Guardai fuori dalla finestra, seduta sulla poltroncina scura del salotto, mentre buttavo giù del tè caldo a mo' di medicina per cercare di riscaldarmi. Era tutto come ogni domenica mattina da quando abitavo a Seoul, c'era solo una "piccola" differenza: Jimin non era in camera sua.

Scossi leggermente il cellulare per controllare l'ora sul blocca schermo, ma non dovevo svegliare nessuno quella mattina. Jimin si era rifiutato di tornare a casa la sera prima, Tae mi aveva mandato un messaggio per avvisarmi: Ho provato a convincerlo, ma dice di volere rimanere qui stanotte.Lanciai il telefono sul divano, avevo continuato a fissare lo schermo per tutto il tempo, con la speranza di leggere il nome di Jimin in una notifica.

Niente.

Avevo provato a chiamarlo un milione di volte, ma la linea era staccata; avevo iniziato ad odiare persino la voce robotica che mi ripeteva sempre la solita frase.

Perchè devo rovinare sempre tutto?

La suoneria del mio cellulare partì all'improvviso, così mi tuffai sul divano, ma il mio entusiasmo svanì subito.

- Jungkook, dimmi. - risposi con poca voglia.

- Allora è davvero grave. - disse senza salutarmi.

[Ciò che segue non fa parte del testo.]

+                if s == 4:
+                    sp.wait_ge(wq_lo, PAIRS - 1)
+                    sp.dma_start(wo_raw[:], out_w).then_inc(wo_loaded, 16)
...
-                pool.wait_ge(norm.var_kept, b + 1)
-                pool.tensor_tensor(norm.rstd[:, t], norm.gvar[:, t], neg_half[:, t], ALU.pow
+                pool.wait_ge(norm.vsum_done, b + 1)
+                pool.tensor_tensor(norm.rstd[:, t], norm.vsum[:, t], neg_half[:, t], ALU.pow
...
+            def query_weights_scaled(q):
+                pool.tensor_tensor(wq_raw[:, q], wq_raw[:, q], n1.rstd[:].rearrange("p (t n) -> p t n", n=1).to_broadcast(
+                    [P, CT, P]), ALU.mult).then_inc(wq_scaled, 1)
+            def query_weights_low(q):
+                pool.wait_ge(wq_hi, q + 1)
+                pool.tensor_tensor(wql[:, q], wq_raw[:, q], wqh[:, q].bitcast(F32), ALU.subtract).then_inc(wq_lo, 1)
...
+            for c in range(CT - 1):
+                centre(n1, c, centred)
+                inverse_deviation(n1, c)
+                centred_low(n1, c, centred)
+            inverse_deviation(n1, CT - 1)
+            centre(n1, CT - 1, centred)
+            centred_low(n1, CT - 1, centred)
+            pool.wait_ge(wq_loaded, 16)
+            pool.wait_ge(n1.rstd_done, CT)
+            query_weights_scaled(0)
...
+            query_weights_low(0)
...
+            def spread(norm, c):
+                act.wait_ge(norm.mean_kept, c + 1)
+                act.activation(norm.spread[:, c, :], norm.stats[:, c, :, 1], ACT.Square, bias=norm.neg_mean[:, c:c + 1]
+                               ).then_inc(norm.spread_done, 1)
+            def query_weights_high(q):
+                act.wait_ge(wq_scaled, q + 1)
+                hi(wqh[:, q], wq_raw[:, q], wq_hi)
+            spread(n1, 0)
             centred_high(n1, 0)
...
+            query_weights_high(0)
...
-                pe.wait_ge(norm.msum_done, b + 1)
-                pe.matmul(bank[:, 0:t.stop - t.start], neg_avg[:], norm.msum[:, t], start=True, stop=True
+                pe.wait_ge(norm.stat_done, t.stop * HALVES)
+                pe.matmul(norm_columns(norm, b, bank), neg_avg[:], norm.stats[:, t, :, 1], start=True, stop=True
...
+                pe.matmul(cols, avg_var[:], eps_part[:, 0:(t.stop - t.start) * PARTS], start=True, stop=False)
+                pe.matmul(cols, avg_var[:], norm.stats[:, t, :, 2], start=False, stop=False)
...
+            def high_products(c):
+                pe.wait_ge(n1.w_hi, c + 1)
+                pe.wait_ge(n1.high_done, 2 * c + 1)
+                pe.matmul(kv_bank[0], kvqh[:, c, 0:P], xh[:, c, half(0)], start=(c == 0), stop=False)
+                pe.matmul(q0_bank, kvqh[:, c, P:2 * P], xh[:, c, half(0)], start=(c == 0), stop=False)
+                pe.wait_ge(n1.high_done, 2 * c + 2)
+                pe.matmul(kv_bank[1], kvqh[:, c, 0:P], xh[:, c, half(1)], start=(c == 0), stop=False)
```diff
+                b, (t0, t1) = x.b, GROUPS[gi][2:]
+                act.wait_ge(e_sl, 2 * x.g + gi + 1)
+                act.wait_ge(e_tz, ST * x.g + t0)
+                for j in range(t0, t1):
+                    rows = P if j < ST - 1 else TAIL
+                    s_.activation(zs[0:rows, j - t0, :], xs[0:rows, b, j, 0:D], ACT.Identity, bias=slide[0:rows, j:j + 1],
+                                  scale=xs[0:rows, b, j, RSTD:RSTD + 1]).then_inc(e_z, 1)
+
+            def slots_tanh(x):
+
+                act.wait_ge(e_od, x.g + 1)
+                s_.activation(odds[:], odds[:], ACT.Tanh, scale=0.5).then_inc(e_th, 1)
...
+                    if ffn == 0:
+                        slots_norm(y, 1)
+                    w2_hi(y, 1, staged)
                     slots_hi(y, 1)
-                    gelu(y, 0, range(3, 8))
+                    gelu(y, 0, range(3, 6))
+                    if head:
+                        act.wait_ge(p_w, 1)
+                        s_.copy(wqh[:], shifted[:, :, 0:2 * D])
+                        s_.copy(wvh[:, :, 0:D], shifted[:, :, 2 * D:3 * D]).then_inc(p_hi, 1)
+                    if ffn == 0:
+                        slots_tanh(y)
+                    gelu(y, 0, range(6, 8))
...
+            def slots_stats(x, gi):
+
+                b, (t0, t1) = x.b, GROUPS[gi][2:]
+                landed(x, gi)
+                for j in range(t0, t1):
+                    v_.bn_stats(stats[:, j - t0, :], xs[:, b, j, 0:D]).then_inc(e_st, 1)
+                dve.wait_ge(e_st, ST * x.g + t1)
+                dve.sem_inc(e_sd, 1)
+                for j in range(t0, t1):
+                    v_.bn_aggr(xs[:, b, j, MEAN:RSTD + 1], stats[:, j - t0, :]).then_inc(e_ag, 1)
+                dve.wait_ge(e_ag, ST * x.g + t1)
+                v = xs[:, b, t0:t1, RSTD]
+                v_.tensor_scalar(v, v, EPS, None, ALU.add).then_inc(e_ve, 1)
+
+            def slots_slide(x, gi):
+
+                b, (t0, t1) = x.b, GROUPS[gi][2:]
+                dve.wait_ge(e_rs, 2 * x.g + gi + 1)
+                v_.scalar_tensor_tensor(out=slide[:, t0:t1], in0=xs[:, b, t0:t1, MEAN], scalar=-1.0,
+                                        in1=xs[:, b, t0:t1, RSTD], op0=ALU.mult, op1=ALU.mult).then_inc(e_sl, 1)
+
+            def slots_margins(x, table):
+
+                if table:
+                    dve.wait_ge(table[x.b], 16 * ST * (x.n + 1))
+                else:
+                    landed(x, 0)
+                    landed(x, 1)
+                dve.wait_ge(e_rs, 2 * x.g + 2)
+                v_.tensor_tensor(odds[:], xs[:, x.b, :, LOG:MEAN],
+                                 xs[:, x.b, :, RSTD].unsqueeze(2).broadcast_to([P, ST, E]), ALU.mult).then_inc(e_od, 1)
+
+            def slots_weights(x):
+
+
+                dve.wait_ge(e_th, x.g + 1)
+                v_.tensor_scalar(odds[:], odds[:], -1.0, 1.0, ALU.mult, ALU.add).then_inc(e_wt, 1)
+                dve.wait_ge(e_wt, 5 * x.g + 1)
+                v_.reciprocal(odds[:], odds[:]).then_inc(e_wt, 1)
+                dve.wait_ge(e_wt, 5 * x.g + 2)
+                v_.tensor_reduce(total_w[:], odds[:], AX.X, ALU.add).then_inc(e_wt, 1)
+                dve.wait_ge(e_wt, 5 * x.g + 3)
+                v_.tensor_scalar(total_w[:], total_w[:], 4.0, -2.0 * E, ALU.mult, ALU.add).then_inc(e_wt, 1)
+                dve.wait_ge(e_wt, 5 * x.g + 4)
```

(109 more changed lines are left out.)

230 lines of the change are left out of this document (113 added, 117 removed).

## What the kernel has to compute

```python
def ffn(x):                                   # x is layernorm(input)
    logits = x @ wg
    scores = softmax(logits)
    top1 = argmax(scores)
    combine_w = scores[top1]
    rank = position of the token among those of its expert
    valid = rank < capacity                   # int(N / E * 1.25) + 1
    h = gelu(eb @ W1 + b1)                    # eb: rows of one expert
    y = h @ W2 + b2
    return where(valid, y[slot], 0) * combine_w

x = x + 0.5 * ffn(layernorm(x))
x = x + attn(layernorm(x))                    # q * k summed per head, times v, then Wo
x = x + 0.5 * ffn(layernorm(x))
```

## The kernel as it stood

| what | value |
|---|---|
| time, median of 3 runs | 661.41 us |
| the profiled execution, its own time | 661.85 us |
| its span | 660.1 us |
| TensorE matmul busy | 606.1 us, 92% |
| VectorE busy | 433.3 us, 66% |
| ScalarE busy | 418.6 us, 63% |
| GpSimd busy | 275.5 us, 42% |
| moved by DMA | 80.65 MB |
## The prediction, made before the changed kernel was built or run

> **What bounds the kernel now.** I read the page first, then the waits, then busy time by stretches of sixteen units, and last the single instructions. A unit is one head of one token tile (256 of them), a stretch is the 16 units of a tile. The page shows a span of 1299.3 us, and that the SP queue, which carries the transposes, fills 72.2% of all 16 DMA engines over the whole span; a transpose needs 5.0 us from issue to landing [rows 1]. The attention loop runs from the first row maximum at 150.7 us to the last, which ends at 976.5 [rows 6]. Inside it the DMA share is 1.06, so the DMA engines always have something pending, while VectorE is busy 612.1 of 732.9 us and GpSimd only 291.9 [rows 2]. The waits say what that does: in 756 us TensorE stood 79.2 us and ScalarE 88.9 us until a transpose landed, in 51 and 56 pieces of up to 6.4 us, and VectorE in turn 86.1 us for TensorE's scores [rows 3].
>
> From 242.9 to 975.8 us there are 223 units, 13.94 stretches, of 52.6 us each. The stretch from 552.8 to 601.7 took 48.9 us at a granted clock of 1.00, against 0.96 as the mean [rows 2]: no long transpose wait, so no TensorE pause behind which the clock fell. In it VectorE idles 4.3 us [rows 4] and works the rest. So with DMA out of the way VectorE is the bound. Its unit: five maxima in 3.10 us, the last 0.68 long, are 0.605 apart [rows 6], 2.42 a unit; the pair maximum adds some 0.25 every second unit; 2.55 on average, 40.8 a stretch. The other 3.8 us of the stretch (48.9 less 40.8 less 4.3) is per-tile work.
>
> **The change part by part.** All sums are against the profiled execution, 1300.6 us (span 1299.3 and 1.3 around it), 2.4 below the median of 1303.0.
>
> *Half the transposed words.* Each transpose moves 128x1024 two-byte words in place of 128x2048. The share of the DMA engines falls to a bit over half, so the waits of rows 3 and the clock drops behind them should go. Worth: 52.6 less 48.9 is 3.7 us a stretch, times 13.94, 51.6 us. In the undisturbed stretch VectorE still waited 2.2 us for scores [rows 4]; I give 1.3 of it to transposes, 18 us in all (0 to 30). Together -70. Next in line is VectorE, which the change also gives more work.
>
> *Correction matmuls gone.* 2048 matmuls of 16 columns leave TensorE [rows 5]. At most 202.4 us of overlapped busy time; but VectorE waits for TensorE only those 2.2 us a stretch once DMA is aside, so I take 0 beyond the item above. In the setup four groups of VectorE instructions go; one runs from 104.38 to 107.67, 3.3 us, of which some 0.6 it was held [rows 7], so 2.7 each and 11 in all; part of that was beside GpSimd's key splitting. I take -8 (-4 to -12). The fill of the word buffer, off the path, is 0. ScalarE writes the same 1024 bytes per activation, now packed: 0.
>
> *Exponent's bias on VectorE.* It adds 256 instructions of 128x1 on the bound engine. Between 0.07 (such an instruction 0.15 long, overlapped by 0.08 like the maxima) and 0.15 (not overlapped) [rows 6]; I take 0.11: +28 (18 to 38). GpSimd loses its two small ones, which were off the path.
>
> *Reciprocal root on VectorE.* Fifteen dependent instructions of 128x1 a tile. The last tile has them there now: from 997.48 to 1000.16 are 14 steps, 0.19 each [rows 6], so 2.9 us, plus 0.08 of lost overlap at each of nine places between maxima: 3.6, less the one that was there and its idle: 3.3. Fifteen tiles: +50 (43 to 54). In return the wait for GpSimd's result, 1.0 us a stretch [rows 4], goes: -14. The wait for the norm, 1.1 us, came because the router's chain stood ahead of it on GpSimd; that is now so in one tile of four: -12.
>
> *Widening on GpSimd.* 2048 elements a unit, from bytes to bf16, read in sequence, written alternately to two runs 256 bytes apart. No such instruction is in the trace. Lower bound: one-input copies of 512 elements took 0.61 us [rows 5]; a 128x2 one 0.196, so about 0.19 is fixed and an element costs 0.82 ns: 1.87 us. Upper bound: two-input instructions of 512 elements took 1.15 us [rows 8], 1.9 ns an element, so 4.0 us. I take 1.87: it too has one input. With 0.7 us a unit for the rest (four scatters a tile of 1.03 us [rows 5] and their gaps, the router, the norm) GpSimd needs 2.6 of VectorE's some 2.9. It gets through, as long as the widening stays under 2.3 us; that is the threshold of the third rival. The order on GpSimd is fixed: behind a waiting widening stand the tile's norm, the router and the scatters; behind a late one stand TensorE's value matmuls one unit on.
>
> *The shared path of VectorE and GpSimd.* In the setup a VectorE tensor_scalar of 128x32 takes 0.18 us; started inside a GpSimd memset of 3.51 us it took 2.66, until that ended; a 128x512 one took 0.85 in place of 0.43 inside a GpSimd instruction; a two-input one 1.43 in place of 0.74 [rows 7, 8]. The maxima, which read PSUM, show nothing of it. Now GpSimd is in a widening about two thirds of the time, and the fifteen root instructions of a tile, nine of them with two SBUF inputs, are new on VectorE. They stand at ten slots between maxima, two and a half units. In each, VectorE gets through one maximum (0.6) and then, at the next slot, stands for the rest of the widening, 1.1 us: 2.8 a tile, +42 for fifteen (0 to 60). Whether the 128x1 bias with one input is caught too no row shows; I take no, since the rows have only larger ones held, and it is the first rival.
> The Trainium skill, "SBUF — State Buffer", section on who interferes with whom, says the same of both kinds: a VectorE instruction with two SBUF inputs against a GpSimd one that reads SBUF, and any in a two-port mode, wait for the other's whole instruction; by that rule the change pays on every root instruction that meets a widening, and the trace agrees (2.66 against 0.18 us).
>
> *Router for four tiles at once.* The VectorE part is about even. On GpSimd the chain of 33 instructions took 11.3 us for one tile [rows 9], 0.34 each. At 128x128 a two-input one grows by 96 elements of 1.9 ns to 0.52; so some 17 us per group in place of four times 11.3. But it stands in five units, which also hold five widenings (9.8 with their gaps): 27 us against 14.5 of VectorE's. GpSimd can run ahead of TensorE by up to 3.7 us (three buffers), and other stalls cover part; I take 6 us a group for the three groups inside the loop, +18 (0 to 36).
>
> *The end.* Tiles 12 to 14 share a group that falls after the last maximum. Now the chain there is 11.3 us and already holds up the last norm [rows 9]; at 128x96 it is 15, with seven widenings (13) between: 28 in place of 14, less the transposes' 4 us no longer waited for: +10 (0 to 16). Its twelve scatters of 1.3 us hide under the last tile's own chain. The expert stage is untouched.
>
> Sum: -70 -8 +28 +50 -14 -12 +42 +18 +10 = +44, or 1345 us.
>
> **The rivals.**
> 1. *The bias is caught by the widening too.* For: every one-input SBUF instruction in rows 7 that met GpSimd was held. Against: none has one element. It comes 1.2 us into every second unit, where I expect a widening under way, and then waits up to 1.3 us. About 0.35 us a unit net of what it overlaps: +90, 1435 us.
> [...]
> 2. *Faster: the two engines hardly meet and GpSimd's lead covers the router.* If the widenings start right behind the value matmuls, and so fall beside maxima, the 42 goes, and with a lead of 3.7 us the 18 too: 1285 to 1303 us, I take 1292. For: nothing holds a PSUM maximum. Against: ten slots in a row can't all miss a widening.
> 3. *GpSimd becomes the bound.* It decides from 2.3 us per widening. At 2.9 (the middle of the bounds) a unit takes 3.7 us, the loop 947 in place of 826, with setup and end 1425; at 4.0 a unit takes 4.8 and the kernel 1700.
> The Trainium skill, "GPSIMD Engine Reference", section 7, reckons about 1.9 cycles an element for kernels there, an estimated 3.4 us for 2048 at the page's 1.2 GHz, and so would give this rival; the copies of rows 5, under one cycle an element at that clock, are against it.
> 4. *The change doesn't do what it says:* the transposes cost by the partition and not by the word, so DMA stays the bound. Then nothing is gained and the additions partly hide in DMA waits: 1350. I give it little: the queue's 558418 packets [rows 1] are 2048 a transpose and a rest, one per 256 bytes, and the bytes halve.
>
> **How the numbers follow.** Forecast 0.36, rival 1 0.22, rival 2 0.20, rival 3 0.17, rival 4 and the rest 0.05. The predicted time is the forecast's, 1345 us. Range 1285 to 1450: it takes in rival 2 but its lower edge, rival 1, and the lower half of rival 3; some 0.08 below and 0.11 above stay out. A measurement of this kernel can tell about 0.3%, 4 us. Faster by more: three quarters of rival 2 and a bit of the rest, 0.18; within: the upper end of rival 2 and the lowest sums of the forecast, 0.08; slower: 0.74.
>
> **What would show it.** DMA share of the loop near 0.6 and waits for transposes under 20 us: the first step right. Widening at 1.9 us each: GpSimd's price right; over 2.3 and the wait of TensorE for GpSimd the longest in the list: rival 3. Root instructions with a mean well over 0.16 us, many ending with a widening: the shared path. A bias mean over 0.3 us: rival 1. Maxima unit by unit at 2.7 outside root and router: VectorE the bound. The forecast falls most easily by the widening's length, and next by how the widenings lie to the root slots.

Ero solita chiamarlo Sensei, anche quando rispondevo alle sue chiamate, ma quel giorno non ero in vena di scherzare.

- Abbiamo litigato. - dissi e cercai di stabilizzare la mia voce.

- Oh.. - fece una piccola pausa - Ieri sera quando mi hai chiesto se Jimin fosse da me, non pensavo che aveste discusso. Vuoi salire un momento da me? -

Dopo essermi resa almeno presentabile, mi recai all'appartamento di Jungkook. Non suonai nemmeno il campanello, perchè conoscevo a memoria il codice per sbloccare il portone d'ingresso. Mi salutò con un piccolo abbraccio e poi mi chiese se avessi gradito una tazza di caffè; un espresso mi avrebbe tirato un po' su, forse. Ci sedemmo l'uno accanto all'altro sul divano chiaro del salotto e fissai la mia bevanda, non sapevo da dove cominciare.

- Ho recuperato la memoria. - esordii.

- Ma è fantastico! Jimin ne sarà contento. - disse entusiasta e quasi fece cadere il caffè americano sul soffice tappeto sotto di noi.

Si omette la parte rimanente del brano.